Still, points for incorporating one of the great boogeymen of modern technology, the “interfering cell phone signal.” (The episode even cleverly nods to its conclusion in the opening scenes, when a flight attendant asks Cooper to turn off his phone during some turbulence.) And points as well for getting at the (admittedly kind of obvious) downside of giving a program access to your brain and having it figure out what scares you the most. Charlie Brooker may not have the greatest grasp on how game companies work— the program here isn’t a game so much as an excuse for irony—but the more fixated we become on finding pure experiences, the more likely it is we’ll lose sight of the danger of such experiences.

And as long as we’re handing out praise, while it doesn’t offer much in the way of deeper satisfaction, Cooper’s time in the spooky mansion does a great job of building tension with a lot of slow, quiet scenes; it’s a bit reminiscent of Ti West’s House Of The Devil, albeit far, far more compressed. (Given that West’s movie spends nearly all of its running time on the slow burn, that comparison is probably not the most precise, but it’s still the first one that came to mind.) The escalating terrors do a good job of suggesting a system methodically digging deeper into Cooper’s psyche, building to that final devastating discovery that his mother has been stricken with the same disease as his father.

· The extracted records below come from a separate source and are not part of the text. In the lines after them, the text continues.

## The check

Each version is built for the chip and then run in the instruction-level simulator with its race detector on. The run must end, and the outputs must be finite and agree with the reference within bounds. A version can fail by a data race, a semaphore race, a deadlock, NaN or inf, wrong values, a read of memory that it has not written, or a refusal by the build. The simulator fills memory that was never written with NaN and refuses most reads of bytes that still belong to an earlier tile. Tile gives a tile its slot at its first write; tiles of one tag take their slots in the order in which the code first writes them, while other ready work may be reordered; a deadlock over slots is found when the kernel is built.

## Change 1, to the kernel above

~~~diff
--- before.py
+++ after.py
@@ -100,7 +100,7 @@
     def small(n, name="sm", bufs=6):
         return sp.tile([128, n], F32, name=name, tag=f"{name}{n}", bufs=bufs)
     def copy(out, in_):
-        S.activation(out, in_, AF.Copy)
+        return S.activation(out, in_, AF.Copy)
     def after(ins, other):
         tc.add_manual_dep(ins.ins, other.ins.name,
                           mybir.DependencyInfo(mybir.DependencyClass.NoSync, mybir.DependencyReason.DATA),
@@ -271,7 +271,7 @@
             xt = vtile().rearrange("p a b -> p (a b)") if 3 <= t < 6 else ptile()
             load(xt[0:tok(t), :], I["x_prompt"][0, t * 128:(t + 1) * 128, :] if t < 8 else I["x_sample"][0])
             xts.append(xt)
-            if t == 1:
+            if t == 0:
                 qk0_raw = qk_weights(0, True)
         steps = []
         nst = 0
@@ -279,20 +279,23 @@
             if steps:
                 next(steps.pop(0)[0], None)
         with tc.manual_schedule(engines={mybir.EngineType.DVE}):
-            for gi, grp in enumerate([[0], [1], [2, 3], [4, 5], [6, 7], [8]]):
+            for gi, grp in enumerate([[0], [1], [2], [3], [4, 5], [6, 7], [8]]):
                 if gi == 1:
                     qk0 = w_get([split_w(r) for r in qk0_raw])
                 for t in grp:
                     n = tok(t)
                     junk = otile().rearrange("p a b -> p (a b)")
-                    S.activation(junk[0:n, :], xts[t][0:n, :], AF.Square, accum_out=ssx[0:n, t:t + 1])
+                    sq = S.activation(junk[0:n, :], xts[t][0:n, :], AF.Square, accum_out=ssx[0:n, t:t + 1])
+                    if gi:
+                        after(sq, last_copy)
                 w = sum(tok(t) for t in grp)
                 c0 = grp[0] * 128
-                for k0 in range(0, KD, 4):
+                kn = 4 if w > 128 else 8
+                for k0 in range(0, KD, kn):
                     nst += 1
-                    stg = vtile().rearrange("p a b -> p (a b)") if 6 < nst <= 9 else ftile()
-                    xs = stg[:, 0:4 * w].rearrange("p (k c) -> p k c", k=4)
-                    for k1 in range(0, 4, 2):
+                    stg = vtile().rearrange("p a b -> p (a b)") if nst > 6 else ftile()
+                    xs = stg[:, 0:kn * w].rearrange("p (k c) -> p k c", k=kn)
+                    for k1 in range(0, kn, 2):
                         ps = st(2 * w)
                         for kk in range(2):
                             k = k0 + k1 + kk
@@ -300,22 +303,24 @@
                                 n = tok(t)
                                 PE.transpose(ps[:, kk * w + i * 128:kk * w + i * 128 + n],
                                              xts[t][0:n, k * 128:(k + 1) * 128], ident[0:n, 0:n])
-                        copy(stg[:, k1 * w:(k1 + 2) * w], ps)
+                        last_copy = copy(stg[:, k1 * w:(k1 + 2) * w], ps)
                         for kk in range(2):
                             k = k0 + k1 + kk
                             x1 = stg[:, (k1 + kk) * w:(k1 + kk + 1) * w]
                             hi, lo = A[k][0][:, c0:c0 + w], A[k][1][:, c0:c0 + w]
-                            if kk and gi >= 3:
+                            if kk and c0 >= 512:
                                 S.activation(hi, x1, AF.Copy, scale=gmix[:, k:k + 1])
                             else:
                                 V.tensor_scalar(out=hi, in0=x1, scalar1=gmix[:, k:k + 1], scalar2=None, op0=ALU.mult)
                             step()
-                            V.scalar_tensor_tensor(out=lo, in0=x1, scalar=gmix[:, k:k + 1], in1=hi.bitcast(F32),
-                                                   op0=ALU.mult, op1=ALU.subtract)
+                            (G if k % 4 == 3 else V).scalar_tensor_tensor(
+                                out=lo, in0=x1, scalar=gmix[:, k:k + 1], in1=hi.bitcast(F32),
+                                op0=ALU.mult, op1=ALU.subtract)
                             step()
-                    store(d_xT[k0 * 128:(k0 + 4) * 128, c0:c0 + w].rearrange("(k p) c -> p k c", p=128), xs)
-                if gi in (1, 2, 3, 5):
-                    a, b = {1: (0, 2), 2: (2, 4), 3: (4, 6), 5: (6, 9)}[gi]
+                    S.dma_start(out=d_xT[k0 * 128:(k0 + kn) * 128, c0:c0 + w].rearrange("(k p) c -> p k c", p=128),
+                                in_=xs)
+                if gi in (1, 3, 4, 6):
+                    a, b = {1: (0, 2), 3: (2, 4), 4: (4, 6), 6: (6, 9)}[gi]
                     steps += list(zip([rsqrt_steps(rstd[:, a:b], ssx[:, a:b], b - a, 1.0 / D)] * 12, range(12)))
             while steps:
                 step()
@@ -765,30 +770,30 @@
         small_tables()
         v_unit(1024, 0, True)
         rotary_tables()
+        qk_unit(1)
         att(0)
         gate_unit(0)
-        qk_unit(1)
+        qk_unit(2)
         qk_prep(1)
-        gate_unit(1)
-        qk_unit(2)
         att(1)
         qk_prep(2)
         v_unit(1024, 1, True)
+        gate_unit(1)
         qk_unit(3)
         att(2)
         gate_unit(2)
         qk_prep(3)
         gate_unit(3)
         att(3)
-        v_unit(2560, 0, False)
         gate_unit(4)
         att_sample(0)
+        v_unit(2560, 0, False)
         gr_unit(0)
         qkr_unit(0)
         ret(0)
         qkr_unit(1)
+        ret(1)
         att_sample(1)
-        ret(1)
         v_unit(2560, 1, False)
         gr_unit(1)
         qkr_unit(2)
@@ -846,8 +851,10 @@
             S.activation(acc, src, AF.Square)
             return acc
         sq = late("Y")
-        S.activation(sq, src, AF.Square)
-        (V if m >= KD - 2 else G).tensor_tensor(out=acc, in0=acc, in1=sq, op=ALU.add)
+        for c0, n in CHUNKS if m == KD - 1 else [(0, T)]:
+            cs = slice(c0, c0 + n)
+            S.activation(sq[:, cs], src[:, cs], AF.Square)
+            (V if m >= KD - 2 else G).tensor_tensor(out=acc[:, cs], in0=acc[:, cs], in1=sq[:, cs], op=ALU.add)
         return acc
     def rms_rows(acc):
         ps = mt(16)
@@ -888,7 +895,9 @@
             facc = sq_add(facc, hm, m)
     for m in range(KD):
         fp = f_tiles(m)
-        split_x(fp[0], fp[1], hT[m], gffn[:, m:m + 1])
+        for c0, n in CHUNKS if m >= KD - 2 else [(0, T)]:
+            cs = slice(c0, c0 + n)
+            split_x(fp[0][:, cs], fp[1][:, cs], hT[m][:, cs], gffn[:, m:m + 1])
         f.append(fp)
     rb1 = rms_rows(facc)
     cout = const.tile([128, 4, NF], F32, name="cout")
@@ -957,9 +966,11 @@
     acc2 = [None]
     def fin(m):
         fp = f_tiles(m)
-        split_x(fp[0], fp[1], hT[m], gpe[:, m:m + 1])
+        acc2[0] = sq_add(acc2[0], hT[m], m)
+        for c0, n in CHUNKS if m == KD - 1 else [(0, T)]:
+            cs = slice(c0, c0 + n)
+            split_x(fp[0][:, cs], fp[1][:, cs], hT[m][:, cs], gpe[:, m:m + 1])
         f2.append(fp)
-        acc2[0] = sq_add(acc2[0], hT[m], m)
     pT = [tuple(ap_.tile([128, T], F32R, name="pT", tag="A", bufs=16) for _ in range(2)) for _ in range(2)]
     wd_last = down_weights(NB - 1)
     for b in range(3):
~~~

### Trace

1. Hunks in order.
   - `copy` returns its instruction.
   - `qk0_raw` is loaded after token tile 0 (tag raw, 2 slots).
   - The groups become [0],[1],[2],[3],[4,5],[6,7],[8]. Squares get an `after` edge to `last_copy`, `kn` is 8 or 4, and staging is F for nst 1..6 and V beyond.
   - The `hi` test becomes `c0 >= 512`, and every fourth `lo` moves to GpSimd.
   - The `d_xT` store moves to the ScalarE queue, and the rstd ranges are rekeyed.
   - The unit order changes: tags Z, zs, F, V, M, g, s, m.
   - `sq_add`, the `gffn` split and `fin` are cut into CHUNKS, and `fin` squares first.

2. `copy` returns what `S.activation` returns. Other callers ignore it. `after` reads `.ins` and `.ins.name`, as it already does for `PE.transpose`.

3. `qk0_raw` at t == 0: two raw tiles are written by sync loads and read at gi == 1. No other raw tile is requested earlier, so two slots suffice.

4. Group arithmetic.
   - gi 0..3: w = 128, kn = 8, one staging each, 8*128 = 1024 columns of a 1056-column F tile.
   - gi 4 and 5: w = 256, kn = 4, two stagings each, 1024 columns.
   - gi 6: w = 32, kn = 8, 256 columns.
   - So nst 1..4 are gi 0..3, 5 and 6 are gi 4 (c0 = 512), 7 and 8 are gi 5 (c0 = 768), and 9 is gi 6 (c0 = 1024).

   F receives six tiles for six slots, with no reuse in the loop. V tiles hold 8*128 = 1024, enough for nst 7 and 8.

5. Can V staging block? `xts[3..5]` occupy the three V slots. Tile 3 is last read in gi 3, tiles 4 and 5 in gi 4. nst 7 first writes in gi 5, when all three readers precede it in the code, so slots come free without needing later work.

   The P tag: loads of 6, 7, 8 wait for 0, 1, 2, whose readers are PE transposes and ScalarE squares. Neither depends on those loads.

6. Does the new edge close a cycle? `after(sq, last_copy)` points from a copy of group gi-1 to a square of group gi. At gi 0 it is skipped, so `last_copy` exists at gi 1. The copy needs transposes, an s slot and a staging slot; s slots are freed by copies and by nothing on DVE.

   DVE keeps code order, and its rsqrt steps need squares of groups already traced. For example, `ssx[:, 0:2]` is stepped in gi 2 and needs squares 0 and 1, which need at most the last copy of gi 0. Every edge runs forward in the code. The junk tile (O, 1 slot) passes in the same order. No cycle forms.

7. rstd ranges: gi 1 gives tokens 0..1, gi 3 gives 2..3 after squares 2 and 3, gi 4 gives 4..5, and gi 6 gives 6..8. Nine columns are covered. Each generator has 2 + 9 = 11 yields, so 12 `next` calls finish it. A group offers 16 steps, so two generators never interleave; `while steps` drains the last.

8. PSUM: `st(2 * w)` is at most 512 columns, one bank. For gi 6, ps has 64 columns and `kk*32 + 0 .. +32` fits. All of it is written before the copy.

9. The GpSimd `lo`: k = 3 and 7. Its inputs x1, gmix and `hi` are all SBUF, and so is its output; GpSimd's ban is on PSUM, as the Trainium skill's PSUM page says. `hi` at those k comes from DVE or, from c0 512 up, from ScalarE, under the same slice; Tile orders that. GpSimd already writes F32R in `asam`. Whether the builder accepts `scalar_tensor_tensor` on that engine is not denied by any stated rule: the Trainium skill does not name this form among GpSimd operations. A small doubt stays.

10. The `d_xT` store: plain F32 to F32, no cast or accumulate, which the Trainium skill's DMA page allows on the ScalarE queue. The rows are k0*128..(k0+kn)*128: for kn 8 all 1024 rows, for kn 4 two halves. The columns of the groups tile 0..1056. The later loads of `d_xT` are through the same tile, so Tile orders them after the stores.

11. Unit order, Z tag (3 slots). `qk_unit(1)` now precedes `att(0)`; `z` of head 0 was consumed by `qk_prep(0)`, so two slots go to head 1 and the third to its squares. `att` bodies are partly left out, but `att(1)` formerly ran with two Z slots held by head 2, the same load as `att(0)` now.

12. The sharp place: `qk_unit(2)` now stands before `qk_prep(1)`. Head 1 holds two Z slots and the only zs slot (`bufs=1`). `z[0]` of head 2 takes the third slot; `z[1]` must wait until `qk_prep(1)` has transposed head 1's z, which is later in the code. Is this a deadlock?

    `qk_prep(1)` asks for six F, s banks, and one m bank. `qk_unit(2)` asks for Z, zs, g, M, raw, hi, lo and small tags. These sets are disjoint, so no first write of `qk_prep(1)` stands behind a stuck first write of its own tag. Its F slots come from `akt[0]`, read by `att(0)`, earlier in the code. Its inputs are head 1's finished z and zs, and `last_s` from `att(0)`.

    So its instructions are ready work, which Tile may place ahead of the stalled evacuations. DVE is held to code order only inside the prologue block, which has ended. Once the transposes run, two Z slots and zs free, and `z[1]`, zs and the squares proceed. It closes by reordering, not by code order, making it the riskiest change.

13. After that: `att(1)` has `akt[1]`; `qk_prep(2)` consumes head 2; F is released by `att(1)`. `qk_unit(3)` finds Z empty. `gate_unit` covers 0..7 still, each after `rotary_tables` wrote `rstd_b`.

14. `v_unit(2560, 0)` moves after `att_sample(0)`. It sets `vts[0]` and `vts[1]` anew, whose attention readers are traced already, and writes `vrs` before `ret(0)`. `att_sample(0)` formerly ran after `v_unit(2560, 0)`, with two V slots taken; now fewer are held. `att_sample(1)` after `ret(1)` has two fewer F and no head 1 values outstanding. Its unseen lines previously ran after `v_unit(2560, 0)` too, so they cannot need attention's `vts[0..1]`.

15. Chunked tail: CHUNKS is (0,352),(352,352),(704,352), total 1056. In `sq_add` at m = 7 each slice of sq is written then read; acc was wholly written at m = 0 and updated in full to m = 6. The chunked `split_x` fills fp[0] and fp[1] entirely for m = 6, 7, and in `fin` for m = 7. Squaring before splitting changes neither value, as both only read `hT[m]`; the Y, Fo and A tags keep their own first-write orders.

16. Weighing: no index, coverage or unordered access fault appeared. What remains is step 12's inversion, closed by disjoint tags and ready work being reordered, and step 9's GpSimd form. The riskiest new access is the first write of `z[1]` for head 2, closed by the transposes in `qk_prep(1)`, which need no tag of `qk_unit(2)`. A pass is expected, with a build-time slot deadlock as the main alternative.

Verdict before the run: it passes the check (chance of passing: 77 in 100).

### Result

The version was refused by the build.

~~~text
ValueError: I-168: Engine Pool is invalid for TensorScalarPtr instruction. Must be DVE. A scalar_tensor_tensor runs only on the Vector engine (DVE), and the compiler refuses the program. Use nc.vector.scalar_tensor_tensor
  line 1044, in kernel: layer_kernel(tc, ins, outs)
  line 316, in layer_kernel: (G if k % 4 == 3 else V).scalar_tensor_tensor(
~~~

“Playtest” works well enough moment-to-moment, but it raises expectations too high before settling on a fair but disappointing conclusion. Although at the very least, anyone who watches this won’t ever make the mistake of leaving their cell phone on when they shouldn’t again.

Stray observations

  • I doubt I caught every video game nod in the hour, but Sonja had a decent collection on her shelf (I saw Dark Souls and Portal 2 among others), and Katie’s “Would you kindly open the door?” is a clever nod to Bioshock. Unfortunately, the actual “game” Cooper playtests isn’t really a game at all, with no clear goals, no apparent win condition, and no narrative. It had me wishing the episode had taken more cues from something like P.T., a short, absolutely terrifying playable teaser that didn’t offer any of the usual obvious game mechanisms, but still managed to feel like more than just an excuse to fuck with people’s heads.
  • Why did Cooper’s virtual reality experience include security camera footage that couldn’t possibly exist in the real world? It’s used to show that none of the things he’s seeing are real, but that only serves to undercut the tension.
  • It’s a bit sad that even a triple fake-out doesn’t really surprise anymore.